28 Aralık 2010 Salı

Yağmurla yeksan

Boş bir sokak. Ve en az yağan yağmur kadar titrek sokak lambaları. Terk edilmiş park halindeki arabalar, sabah hangisinin park yerinden daha çabuk çıkabileceğini kestiremeden enerji topluyorlar. Gecenin karanlığında yalnız sesi duyuluyor yağan yağmurun. Bir de inceden pencereden süzülüşleri.

Titrek sokak lambasının gölgesi vuruyor yaşlı kaldırımlara. Kaldırımların ilk arınışı değil, ilk boğuluşu yahut ilk serinlemesi değil bu. Bir-iki pencereden süzülüyor ışık. Aralanmış perdelerden yağmurun farkındalığını aksettiren fısıltılar duyuluyor yalnız. Sonra onlar da kapanıveriyor. Sokak, sokak lambalarının gelgitli ışığına teslim oluyor.

Yağmur coşkusunu kaybetmiş değil henüz. Arındırabileceği şeyler bulma telaşesinde.
Yağmurun, ulaşabildiği camlara işleyebileceğini sandığı zamanlar.

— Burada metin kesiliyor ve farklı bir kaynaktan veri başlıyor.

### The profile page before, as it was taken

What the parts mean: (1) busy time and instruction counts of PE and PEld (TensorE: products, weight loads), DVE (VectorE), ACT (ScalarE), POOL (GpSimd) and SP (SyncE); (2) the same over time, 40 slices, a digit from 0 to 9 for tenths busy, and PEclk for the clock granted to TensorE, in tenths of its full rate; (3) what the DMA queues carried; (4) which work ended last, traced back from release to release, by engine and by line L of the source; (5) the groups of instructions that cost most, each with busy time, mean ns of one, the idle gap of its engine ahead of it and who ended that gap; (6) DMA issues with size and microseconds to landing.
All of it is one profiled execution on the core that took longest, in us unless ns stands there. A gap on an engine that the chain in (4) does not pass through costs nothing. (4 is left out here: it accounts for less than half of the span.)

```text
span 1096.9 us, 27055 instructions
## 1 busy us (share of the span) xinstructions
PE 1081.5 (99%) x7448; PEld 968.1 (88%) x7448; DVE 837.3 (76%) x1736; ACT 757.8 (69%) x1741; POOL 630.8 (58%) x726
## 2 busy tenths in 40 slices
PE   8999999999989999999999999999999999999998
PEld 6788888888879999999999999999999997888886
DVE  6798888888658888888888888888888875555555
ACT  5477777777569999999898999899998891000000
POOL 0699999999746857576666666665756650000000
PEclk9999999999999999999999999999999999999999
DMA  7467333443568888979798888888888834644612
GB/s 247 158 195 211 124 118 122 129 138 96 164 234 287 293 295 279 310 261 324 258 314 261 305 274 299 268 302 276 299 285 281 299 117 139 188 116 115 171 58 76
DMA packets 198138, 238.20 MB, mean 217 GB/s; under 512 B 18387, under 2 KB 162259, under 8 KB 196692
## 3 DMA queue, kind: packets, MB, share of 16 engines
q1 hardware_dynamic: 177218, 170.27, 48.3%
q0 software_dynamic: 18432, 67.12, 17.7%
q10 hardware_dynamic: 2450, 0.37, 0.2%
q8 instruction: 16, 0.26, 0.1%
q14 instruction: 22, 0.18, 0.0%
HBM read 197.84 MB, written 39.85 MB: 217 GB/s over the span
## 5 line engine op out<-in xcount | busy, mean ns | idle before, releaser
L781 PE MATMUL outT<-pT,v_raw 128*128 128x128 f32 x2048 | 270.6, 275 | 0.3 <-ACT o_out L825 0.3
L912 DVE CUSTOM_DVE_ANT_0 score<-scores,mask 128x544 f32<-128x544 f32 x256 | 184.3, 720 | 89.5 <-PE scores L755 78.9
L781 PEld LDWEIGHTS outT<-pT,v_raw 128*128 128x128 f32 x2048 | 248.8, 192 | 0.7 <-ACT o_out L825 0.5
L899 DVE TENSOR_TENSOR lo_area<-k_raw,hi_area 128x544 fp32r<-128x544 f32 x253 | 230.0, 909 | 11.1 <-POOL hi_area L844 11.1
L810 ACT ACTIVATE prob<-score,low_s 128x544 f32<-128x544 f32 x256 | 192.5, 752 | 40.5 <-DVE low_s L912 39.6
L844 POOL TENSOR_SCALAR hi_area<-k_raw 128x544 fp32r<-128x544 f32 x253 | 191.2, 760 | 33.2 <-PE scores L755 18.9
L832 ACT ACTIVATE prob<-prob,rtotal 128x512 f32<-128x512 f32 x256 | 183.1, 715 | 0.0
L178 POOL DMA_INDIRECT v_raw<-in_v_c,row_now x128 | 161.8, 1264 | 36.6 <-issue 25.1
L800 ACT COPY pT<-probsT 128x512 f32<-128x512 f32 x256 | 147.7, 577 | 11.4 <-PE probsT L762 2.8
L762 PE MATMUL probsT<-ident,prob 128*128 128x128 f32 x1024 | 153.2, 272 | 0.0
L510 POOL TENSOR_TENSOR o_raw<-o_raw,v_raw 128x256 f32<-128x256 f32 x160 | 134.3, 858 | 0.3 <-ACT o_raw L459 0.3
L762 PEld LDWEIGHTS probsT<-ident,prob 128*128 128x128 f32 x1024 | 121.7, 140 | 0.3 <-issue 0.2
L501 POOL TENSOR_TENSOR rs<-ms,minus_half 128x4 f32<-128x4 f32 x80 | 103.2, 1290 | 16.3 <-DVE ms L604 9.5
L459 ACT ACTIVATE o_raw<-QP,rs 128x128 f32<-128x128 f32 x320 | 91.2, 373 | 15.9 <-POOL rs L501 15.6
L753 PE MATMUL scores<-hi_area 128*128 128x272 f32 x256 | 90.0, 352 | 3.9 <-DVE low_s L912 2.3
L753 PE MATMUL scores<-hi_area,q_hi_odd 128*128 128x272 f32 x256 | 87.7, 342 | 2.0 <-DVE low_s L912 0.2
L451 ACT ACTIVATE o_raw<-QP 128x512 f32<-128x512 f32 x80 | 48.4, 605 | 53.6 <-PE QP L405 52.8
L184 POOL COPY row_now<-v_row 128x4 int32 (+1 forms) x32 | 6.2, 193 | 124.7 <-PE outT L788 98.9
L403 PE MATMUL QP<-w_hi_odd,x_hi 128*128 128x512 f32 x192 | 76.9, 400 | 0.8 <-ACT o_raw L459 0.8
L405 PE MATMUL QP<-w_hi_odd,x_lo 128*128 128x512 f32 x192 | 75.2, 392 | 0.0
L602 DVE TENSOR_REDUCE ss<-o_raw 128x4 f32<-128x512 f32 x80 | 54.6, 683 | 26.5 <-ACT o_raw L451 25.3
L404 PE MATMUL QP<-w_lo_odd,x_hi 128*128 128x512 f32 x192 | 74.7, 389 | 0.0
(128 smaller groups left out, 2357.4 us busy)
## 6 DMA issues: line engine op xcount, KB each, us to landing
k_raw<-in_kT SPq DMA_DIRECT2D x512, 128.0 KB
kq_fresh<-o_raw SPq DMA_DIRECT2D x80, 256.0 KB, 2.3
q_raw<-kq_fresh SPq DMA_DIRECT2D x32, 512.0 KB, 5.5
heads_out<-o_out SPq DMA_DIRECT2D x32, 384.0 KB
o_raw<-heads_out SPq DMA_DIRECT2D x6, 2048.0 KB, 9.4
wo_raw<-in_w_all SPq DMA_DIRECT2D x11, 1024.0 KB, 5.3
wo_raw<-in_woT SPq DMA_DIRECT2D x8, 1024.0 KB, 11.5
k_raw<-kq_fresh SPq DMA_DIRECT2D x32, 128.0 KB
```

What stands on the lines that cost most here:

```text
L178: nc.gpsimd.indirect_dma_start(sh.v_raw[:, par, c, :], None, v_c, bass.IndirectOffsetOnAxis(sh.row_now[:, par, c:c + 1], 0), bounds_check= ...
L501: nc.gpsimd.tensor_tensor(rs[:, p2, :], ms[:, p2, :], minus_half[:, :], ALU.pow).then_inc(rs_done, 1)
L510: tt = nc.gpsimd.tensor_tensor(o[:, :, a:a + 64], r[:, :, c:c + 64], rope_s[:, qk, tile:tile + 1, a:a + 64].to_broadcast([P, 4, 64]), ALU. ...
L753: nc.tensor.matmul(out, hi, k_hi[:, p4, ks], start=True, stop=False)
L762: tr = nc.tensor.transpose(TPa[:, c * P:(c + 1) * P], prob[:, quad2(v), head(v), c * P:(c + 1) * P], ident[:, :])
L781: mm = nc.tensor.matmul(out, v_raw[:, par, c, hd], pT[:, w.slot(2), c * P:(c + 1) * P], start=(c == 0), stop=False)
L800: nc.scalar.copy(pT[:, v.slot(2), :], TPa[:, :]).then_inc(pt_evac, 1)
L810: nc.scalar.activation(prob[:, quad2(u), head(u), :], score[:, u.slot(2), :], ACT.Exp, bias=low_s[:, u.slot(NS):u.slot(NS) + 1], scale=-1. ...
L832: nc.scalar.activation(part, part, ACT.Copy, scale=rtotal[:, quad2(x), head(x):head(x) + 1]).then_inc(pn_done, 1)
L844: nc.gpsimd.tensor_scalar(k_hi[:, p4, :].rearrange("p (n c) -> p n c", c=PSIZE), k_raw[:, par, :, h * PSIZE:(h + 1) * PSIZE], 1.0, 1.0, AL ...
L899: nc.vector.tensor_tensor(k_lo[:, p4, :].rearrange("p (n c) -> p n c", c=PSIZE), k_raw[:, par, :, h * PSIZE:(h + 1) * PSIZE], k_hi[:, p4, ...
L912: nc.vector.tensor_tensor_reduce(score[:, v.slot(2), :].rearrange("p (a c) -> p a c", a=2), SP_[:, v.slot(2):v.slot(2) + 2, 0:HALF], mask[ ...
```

Daha yağmurun kirlenmediği zamanlar...
Daha asfaltın yağmurla arınabildiği...
Daha asfaltın ancak üzerinden geçenlerin ayak izleriyle kirlenebildiği...
Daha sokak lambalarının daha sık titrediği ,
arada kendini karanlığa koyverdiği...
zamanlar.

Pencereden süzülen tek bir yağmur damlasının sükunetini seyre gelen aşıklar gibi toparlanmaya çalışıyor sokak. Bir yağmur damlası buluşuyor camla, duracakmış gibi yapıp önünü kesen diğer yağmur damlalarına aldırmadan keşfe çıkıyor camın derinliklerini. Diğer yağmur damlaları kâh engel olmaya çalışıyor kâh duraksatıyorlar onu ancak büyüdükçe büyüyor yağmur damlası. En derine, en dibe yaklaştıkça hız kazanıyor, sabrını tüketiyor adeta.

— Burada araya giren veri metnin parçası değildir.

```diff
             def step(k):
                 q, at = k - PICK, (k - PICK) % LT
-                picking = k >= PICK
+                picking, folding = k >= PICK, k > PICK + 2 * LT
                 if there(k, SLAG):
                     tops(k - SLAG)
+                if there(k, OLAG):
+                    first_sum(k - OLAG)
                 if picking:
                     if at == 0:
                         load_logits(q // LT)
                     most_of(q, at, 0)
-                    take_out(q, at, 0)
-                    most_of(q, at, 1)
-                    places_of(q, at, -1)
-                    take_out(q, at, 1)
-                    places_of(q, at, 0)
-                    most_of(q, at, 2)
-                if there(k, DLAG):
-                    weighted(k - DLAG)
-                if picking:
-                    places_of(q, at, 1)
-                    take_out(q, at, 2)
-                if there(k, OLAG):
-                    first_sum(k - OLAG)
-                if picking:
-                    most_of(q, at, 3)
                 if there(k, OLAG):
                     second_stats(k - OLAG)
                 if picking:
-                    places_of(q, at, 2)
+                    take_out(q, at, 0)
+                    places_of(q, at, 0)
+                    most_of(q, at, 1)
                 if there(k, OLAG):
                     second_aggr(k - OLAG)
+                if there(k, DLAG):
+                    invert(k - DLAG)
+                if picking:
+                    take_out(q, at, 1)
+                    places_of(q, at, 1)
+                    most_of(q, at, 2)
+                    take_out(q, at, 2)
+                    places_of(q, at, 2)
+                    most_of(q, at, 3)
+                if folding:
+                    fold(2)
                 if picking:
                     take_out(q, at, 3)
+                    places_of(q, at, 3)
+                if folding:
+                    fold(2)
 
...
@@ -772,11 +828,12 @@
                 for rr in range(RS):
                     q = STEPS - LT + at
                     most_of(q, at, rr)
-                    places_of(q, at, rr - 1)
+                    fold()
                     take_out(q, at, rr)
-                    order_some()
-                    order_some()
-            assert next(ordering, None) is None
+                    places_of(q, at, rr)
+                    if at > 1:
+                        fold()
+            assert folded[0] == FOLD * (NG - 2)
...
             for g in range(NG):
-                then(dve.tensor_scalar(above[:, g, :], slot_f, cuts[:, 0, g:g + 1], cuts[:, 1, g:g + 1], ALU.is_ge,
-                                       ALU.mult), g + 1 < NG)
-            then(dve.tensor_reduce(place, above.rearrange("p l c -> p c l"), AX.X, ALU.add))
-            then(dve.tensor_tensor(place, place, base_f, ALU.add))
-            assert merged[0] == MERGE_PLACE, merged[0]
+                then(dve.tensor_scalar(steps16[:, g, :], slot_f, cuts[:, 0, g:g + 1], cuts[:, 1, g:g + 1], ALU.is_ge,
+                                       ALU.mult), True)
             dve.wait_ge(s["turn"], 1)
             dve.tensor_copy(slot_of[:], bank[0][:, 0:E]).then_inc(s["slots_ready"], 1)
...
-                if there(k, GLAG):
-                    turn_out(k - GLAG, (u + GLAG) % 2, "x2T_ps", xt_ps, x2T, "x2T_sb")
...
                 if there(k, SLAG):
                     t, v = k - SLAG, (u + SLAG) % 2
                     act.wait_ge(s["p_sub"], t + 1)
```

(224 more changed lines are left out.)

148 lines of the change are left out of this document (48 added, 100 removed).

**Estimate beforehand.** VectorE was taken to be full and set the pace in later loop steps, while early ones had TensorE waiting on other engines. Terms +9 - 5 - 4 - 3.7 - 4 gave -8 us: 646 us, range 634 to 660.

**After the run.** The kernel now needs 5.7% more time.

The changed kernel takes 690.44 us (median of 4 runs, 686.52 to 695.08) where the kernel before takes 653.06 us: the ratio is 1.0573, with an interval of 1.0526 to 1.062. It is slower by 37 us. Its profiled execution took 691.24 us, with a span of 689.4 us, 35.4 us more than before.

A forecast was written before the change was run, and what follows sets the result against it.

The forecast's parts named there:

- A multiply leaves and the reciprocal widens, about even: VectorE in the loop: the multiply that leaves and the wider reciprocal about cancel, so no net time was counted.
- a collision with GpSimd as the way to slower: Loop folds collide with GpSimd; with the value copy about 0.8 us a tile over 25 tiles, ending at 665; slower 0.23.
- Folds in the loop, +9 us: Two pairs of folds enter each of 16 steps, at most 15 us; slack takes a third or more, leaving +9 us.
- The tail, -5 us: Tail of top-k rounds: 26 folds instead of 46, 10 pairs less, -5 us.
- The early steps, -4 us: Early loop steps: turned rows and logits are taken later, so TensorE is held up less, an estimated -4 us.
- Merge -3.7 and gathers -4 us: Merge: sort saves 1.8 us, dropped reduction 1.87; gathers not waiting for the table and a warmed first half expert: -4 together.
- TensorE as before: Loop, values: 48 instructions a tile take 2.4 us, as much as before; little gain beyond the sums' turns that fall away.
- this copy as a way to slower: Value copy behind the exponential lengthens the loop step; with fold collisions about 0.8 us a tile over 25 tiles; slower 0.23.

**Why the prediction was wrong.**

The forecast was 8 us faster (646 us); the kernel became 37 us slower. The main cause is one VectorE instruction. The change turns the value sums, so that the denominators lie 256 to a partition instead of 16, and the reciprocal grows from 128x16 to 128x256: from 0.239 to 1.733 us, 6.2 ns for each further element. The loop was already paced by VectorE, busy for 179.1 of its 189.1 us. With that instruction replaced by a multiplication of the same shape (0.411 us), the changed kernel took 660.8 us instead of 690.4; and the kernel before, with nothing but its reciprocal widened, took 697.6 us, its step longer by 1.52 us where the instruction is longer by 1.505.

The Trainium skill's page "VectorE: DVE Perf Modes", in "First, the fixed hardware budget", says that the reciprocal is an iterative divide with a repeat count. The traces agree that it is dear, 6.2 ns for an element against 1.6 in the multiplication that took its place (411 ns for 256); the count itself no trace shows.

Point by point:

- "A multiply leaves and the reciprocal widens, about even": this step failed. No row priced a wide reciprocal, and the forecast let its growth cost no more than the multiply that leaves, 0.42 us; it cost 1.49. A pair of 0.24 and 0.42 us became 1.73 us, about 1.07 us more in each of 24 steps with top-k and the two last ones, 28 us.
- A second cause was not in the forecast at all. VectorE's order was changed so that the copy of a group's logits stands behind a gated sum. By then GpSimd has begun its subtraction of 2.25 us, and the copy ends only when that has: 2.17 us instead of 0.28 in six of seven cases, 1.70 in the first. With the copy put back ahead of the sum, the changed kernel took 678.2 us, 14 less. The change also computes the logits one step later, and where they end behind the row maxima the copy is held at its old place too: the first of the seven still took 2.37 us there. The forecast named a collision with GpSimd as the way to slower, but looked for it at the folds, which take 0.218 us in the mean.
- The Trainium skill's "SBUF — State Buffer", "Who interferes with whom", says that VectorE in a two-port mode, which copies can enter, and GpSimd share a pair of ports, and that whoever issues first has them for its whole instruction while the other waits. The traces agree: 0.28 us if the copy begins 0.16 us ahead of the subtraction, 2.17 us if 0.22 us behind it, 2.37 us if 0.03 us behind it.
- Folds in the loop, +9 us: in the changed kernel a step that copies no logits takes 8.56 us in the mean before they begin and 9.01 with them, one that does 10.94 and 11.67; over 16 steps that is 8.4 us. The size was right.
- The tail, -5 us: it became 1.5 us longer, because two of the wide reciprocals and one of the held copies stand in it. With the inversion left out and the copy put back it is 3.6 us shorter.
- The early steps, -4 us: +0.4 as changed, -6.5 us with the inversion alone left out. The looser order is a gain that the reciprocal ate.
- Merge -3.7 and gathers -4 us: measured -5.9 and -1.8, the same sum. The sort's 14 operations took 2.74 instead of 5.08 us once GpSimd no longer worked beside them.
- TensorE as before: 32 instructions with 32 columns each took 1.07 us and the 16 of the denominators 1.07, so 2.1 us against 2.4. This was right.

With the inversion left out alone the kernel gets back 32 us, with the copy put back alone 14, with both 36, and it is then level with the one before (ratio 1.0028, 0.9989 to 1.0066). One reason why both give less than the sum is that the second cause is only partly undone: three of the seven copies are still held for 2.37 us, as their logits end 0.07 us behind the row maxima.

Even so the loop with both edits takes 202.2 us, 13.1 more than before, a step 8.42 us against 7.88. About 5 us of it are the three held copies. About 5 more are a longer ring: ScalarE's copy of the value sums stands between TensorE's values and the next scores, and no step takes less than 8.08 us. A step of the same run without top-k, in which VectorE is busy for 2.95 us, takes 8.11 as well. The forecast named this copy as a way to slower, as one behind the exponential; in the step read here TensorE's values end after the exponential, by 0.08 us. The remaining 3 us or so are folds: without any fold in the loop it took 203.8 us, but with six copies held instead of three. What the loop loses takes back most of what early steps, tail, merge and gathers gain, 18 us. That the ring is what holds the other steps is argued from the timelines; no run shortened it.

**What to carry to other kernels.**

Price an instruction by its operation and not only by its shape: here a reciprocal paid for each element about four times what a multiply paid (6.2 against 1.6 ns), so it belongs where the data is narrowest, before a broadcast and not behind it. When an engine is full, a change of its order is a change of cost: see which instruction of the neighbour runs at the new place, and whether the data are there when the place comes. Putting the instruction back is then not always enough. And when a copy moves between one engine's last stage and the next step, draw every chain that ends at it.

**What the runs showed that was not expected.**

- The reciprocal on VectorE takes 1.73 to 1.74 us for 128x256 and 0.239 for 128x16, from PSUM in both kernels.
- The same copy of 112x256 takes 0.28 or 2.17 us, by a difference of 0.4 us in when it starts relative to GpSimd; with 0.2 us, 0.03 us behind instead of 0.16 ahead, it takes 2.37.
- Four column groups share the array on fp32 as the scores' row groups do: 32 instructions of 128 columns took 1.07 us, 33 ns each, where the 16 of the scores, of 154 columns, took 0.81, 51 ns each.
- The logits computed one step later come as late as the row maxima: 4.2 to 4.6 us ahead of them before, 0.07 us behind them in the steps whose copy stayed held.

En dibe ulaşınca ne olacak sahi? Ya pencere pervazıyla yeksan olacak ya yerle buluşacak.
Pencereyle yeksan olmanın bedeli yere damlamak mı?
Pervaza razı gelmek belki.
Belki.

16 Aralık 2010 Perşembe

Sarı kar.

Hafif ayrıksı uçuk sarsıntılı bir havanın akabinde gelişen olayları anımsamaya çalışmak için uğraştı. Sonsuzun kelime anlayışını sorgularken aslında sonuna geldiğini farketmesi ise yüzündeki anlamsız gülümsemenin varlığını ayrımsamasıyla rastlaştı. Düşündüğü, planladığı gibi gitmeyen gidişatları ansızın tasarım çekmecesinden çekip buruşturmayı da pek severdi. Bir üst çekmecesinde ise daha önce hiç yerle buluşmamış kar tanesi beyazlığında kağıtlar bulunurdu. Sevmezdi hiç beyaz kağıtları aslında ama her buruşturup attığı sonrasız tasarıdan sonra tasarlama isteğini perçinleyeceğini bilircesine inanarak çekerdi her birini. Beyaz kağıtları eritemezdi, beyaz kağıtları buruşturamazdı, eli gitmezdi.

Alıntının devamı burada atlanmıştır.